A gasholder house is a type of structure that was used to surround an iron gas holder, also known as a gasometer, in which coal gas was stored until it was needed. There are approximately a dozen of these structures—most constructed of brick in the latter-half of the 19th century—that still stand in the United States.

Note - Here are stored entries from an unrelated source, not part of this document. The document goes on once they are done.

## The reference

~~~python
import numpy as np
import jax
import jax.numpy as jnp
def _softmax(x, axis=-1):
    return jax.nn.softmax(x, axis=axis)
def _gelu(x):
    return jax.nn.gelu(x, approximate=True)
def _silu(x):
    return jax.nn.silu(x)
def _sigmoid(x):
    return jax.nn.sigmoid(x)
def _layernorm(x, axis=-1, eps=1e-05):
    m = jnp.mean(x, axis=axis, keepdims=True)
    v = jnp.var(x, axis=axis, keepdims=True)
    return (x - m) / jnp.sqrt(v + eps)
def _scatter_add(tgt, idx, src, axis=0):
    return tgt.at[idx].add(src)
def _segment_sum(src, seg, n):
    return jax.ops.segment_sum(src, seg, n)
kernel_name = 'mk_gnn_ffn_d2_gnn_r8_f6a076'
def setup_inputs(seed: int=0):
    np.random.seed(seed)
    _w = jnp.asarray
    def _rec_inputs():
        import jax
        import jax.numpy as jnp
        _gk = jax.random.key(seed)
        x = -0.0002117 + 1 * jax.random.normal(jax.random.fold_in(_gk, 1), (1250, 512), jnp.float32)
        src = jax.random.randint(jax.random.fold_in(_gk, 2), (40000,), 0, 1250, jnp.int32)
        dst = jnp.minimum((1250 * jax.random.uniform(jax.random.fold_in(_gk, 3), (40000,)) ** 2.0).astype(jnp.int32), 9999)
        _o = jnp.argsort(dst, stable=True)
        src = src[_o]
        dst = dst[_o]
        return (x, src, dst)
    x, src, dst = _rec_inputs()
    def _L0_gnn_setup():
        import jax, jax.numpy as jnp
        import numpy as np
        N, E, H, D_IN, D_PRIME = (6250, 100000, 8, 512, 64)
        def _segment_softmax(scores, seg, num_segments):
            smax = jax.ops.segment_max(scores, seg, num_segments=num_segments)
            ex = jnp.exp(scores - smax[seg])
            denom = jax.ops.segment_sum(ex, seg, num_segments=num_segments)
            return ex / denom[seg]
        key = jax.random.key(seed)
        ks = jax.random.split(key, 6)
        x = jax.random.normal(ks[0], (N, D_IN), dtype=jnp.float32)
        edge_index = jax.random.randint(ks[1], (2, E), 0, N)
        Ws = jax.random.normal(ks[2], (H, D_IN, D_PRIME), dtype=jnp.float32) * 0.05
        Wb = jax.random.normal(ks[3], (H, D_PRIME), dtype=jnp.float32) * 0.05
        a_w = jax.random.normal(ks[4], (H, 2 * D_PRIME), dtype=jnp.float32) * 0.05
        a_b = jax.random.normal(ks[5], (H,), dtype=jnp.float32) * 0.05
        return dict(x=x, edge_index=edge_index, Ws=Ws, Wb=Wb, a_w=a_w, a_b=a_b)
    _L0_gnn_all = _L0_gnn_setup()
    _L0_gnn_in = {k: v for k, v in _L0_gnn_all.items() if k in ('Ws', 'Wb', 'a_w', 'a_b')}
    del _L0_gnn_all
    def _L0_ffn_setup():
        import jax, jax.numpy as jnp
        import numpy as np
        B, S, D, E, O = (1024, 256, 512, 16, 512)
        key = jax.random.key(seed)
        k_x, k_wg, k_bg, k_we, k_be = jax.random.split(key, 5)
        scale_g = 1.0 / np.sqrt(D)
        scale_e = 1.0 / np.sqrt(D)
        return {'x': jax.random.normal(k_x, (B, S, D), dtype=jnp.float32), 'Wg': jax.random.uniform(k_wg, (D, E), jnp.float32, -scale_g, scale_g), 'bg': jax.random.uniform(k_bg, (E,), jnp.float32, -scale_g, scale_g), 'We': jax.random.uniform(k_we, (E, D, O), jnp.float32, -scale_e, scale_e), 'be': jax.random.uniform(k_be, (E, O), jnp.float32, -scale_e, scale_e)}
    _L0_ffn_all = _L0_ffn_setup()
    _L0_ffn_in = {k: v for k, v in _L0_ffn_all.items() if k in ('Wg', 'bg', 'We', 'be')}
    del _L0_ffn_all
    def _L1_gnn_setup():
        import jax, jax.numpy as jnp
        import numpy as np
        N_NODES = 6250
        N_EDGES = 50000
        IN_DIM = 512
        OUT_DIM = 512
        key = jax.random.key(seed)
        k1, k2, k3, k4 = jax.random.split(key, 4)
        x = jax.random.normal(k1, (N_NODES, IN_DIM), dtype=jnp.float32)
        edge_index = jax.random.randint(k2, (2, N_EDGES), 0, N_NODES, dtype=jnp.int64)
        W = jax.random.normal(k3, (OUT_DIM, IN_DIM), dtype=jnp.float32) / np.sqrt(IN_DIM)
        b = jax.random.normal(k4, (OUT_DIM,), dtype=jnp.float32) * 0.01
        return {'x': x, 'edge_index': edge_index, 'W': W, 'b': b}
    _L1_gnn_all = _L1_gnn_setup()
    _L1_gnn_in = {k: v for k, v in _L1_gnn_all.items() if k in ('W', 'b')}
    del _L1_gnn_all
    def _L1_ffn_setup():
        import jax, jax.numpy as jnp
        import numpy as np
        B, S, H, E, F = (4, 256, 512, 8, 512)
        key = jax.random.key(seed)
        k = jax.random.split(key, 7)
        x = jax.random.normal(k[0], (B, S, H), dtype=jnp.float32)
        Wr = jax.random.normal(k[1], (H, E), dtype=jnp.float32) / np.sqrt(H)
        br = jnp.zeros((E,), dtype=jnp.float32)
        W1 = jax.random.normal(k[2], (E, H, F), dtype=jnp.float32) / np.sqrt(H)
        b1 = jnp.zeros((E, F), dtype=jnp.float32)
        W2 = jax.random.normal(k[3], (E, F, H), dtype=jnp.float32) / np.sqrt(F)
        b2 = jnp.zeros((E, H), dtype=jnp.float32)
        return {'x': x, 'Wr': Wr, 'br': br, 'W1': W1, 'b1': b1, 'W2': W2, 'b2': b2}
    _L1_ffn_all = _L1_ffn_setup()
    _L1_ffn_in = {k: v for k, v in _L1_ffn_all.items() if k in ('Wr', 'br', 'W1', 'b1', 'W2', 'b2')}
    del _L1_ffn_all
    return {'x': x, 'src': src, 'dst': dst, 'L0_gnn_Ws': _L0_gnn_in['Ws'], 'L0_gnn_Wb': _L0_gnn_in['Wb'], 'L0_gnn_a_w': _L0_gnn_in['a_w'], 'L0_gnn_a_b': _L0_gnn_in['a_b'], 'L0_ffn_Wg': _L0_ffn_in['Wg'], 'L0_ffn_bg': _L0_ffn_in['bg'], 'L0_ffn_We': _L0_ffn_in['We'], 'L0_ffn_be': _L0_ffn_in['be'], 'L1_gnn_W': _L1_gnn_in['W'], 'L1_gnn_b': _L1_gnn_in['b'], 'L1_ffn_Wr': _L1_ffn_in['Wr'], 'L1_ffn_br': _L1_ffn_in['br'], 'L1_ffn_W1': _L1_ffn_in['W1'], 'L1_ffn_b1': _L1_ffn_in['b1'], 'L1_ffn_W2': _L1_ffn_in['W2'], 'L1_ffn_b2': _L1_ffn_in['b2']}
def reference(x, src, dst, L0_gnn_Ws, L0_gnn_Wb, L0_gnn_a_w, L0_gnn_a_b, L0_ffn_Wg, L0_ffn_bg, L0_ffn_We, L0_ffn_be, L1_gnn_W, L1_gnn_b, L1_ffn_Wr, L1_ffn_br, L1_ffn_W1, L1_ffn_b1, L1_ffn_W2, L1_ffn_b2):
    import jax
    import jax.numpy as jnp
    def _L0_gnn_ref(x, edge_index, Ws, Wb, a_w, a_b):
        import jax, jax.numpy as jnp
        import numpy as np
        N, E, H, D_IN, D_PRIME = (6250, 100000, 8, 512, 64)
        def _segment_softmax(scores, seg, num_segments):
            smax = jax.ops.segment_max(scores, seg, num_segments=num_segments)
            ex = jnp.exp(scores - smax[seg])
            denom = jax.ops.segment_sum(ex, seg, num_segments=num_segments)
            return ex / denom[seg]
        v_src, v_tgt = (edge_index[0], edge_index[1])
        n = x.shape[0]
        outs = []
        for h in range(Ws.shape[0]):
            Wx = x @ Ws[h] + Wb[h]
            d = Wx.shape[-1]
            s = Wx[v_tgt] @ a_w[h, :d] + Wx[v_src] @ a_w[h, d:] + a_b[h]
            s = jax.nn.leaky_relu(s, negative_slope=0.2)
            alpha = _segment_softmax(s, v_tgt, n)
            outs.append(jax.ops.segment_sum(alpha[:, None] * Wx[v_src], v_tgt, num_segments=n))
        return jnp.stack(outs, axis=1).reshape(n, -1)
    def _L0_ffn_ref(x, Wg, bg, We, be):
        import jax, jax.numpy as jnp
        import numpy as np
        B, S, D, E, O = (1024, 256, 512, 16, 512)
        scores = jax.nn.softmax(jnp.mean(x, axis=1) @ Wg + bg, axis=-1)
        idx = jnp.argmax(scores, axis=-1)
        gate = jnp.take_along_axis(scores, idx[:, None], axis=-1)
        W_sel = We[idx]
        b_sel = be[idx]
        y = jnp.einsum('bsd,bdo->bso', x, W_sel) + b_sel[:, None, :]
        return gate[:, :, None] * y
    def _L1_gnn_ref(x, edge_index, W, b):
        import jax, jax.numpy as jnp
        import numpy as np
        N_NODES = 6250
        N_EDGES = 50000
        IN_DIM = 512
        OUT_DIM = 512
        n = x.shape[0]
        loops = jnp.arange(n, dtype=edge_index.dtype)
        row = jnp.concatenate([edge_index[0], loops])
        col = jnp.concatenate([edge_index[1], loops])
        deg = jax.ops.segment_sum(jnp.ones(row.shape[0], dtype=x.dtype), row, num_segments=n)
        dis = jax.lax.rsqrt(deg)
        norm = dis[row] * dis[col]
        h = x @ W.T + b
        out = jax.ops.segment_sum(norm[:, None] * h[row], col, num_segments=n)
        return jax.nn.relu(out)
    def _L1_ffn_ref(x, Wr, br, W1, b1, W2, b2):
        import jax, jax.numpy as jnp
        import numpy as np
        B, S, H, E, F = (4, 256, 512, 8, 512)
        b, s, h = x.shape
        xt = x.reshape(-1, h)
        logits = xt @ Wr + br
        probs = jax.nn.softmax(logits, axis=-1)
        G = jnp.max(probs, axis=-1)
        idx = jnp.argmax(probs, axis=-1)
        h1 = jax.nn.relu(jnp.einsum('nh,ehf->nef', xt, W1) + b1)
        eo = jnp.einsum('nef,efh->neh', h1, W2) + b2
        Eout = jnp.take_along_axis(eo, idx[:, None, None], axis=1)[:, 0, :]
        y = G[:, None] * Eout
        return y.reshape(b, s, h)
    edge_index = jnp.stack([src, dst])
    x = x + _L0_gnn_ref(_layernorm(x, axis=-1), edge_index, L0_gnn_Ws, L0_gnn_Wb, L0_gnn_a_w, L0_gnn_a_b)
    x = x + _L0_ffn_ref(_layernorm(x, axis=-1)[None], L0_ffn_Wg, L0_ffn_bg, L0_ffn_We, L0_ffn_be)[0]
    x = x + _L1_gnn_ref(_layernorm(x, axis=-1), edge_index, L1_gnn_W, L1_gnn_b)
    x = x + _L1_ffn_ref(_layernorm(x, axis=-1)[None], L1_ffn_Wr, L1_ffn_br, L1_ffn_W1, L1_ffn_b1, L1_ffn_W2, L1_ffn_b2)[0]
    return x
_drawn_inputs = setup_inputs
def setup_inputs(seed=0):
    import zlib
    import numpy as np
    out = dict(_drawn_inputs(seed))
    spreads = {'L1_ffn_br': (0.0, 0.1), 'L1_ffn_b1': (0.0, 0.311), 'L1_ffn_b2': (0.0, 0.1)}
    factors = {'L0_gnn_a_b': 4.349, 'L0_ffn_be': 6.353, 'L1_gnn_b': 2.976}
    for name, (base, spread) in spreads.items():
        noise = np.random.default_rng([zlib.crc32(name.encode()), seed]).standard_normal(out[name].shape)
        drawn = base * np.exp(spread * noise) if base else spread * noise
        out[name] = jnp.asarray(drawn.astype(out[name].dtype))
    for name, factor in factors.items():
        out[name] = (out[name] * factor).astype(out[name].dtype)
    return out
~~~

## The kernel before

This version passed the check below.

Some examples still stand in Europe as well.

==Description==

Before the 1870s, most iron gasholders were constructed without a building structure, but following practices already common in New England, gasholders houses were adopted in New York. Additionally, gasholder houses were constructed in England as early as 1825, although the mild climate made them less of an advantage.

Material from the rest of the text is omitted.